And regarding dead memcg caches (i.e. those that are left hanging around
after memcg offline for they have objects), I suppose we should reap
them either periodically or on vmpressure as Glauber suggested
initially. I'm going to implement this later.

Signed-off-by: Vladimir Davydov <vdavydov@parallels.com>
---
 include/linux/memcontrol.h |    1 -
 include/linux/slab.h       |    2 --
 mm/memcontrol.c            |   63 ++------------------------------------------
 mm/slab.h                  |    7 ++---
 4 files changed, 4 insertions(+), 69 deletions(-)
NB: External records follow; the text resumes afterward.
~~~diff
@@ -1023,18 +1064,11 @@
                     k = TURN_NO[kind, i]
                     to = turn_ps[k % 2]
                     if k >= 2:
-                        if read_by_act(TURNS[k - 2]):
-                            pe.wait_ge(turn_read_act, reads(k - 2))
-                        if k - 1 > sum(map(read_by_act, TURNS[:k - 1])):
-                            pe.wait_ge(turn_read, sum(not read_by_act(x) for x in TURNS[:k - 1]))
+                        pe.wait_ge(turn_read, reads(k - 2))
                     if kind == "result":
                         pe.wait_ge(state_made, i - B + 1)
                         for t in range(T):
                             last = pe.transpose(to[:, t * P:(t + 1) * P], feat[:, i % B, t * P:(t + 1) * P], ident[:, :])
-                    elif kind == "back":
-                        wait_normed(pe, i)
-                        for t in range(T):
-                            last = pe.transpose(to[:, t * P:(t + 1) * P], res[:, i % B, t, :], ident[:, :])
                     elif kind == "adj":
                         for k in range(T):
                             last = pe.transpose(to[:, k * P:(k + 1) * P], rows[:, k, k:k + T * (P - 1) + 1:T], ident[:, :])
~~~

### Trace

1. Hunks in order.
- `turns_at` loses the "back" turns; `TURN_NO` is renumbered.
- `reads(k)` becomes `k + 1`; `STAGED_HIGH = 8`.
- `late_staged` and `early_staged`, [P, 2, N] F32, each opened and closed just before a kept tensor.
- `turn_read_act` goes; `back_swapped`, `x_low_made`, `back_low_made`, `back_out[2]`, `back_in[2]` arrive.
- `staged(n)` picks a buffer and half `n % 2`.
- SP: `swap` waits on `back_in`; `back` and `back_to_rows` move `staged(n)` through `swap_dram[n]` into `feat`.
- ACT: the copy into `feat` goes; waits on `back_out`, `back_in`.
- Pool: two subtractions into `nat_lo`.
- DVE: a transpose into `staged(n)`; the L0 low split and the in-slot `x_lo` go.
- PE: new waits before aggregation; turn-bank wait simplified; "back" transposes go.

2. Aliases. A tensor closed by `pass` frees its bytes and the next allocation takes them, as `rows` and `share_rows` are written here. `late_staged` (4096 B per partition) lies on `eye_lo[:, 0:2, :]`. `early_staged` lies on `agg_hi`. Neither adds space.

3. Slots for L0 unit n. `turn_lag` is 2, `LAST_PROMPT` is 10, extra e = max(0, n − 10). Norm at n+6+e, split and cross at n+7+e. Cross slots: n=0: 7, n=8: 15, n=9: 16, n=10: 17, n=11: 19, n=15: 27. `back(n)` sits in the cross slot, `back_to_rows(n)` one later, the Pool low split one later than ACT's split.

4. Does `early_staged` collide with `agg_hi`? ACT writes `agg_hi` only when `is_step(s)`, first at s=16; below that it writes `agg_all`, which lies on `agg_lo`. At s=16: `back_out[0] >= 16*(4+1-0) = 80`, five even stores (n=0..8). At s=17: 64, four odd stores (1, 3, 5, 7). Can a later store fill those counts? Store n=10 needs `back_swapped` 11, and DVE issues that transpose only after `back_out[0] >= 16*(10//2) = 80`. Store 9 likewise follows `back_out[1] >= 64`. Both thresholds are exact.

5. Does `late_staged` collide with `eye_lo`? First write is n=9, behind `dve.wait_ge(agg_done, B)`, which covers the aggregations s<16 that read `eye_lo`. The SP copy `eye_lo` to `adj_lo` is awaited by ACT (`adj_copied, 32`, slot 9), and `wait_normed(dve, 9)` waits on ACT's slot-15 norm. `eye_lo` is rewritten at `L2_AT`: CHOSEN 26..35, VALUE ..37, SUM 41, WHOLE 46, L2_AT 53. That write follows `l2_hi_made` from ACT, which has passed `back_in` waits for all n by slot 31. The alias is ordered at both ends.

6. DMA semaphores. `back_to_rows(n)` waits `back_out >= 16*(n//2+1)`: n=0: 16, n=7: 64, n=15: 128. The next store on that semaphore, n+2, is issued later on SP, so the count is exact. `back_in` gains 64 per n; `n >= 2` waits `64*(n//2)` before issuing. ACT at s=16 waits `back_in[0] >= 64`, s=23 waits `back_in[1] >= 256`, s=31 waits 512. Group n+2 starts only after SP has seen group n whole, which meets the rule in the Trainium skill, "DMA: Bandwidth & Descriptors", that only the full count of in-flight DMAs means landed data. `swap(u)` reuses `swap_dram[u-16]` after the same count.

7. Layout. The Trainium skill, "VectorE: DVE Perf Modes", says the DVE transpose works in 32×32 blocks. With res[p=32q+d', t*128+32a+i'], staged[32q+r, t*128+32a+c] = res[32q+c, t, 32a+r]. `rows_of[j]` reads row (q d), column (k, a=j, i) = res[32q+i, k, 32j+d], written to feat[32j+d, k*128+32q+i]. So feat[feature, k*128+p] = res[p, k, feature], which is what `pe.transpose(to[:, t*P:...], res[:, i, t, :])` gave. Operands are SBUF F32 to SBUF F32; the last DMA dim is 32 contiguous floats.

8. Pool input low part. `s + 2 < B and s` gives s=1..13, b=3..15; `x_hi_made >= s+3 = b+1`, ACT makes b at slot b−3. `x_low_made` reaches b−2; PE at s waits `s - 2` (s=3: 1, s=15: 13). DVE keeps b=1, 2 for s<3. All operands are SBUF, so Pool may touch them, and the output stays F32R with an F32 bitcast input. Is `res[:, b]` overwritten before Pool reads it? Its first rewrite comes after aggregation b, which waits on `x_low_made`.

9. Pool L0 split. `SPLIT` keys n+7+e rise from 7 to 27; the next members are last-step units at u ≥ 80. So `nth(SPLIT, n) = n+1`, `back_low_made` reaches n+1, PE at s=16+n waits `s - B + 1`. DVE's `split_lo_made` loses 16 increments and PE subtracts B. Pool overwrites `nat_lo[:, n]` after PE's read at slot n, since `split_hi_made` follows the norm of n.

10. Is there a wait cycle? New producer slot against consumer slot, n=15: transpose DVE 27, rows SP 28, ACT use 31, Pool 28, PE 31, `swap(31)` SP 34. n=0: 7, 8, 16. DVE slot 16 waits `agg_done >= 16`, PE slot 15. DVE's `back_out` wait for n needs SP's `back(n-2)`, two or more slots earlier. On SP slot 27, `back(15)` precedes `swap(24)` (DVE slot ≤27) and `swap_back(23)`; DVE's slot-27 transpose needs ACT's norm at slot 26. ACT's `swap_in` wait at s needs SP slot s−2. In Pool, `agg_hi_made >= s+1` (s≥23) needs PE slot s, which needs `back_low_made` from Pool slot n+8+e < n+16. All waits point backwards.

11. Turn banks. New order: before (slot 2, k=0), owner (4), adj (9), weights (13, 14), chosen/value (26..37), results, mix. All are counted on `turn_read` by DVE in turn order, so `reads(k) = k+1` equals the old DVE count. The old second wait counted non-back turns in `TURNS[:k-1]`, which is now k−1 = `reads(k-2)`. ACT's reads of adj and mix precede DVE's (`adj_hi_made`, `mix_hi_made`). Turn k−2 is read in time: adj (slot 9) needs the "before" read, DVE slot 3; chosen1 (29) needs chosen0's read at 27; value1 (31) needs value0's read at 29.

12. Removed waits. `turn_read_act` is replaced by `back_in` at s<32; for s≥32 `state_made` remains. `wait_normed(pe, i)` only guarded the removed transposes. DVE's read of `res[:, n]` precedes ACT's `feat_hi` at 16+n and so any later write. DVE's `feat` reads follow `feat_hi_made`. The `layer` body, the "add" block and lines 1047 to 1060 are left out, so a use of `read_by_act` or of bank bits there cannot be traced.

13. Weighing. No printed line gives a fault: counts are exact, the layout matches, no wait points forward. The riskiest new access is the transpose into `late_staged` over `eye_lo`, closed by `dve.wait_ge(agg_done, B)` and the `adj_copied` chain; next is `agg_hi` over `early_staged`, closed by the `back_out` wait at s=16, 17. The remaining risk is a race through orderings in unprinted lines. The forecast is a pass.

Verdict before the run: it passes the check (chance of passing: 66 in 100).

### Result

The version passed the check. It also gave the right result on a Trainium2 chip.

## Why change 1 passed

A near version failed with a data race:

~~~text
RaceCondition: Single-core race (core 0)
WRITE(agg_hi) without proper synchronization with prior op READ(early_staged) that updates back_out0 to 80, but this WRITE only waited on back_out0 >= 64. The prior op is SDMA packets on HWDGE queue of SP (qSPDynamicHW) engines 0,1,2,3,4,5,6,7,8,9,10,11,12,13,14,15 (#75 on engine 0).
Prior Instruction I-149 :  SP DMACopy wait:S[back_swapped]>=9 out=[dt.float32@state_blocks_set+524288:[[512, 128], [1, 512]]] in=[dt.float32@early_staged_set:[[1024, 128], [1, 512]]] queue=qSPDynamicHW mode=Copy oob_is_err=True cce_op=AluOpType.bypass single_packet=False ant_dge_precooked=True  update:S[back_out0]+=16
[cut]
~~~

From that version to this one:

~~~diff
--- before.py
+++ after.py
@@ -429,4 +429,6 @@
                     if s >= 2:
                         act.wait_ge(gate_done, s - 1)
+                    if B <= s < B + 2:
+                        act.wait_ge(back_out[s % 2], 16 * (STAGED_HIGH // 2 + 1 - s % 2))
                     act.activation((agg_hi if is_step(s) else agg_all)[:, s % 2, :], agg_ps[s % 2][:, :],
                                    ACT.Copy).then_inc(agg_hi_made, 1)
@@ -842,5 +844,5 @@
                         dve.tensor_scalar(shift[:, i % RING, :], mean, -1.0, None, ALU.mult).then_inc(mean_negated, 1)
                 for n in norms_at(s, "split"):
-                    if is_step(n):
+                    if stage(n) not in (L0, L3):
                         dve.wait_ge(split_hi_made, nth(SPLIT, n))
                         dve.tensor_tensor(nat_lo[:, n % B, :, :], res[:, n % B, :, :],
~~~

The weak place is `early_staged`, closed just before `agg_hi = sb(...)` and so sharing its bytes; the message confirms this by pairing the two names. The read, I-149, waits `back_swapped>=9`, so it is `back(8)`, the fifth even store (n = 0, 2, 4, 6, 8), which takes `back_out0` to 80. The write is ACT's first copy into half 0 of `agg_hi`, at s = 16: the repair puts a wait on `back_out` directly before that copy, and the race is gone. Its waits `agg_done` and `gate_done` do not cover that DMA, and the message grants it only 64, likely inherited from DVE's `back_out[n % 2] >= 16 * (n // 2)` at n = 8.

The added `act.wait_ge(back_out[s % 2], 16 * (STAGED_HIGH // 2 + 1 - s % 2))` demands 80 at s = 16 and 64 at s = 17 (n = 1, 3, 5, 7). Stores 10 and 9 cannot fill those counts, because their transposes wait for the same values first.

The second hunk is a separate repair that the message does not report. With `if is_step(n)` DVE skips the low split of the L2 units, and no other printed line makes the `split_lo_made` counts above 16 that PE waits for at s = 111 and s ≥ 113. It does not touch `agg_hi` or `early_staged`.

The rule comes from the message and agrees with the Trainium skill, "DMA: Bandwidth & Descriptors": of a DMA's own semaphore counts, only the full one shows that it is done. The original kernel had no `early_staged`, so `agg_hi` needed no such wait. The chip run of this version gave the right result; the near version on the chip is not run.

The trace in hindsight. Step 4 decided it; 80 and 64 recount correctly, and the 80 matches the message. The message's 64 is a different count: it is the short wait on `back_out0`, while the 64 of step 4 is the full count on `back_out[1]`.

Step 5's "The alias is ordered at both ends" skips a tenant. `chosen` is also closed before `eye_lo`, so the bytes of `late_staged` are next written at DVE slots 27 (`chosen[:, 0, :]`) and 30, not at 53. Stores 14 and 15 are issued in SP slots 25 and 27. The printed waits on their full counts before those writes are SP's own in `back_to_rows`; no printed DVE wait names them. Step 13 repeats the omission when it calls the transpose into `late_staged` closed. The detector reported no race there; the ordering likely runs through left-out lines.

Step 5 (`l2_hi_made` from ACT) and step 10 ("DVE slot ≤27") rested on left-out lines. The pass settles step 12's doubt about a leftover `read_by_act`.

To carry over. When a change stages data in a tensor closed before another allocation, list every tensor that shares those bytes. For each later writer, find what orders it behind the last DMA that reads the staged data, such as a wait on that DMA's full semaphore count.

diff --git a/include/linux/memcontrol.h b/include/linux/memcontrol.h
index 5155d09e749d..087a45314181 100644
--- a/include/linux/memcontrol.h
+++ b/include/linux/memcontrol.h
@@ -509,7 +509,6 @@ __memcg_kmem_get_cache(struct kmem_cache *cachep, gfp_t gfp);
 int memcg_charge_kmem(struct mem_cgroup *memcg, gfp_t gfp, u64 size);
 void memcg_uncharge_kmem(struct mem_cgroup *memcg, u64 size);
 
-void mem_cgroup_destroy_cache(struct kmem_cache *cachep);
 int __kmem_cache_destroy_memcg_children(struct kmem_cache *s);
 
 /**
diff --git a/include/linux/slab.h b/include/linux/slab.h
index a6aab2c0dfc5..905541dd3778 100644
--- a/include/linux/slab.h
+++ b/include/linux/slab.h
@@ -524,7 +524,6 @@ static __always_inline void *kmalloc_node(size_t size, gfp_t flags, int node)
  * @memcg: pointer to the memcg this cache belongs to
  * @list: list_head for the list of all caches in this memcg
  * @root_cache: pointer to the global, root cache, this cache was derived from
- * @dead: set to true after the memcg dies; the cache may still be around.
  * @nr_pages: number of pages that belongs to this cache.
  * @destroy: worker to be called whenever we are ready, or believe we may be
  *           ready, to destroy this cache.
@@ -540,7 +539,6 @@ struct memcg_cache_params {
 			struct mem_cgroup *memcg;
 			struct list_head list;
 			struct kmem_cache *root_cache;
-			bool dead;
 			atomic_t nr_pages;
 			struct work_struct destroy;
 		};
diff --git a/mm/memcontrol.c b/mm/memcontrol.c
index e59f5729e5e6..81ecb0de95dd 100644
--- a/mm/memcontrol.c
+++ b/mm/memcontrol.c
@@ -3267,60 +3267,11 @@ static void kmem_cache_destroy_work_func(struct work_struct *w)
 
 	cachep = memcg_params_to_cache(p);
 
-	/*
-	 * If we get down to 0 after shrink, we could delete right away.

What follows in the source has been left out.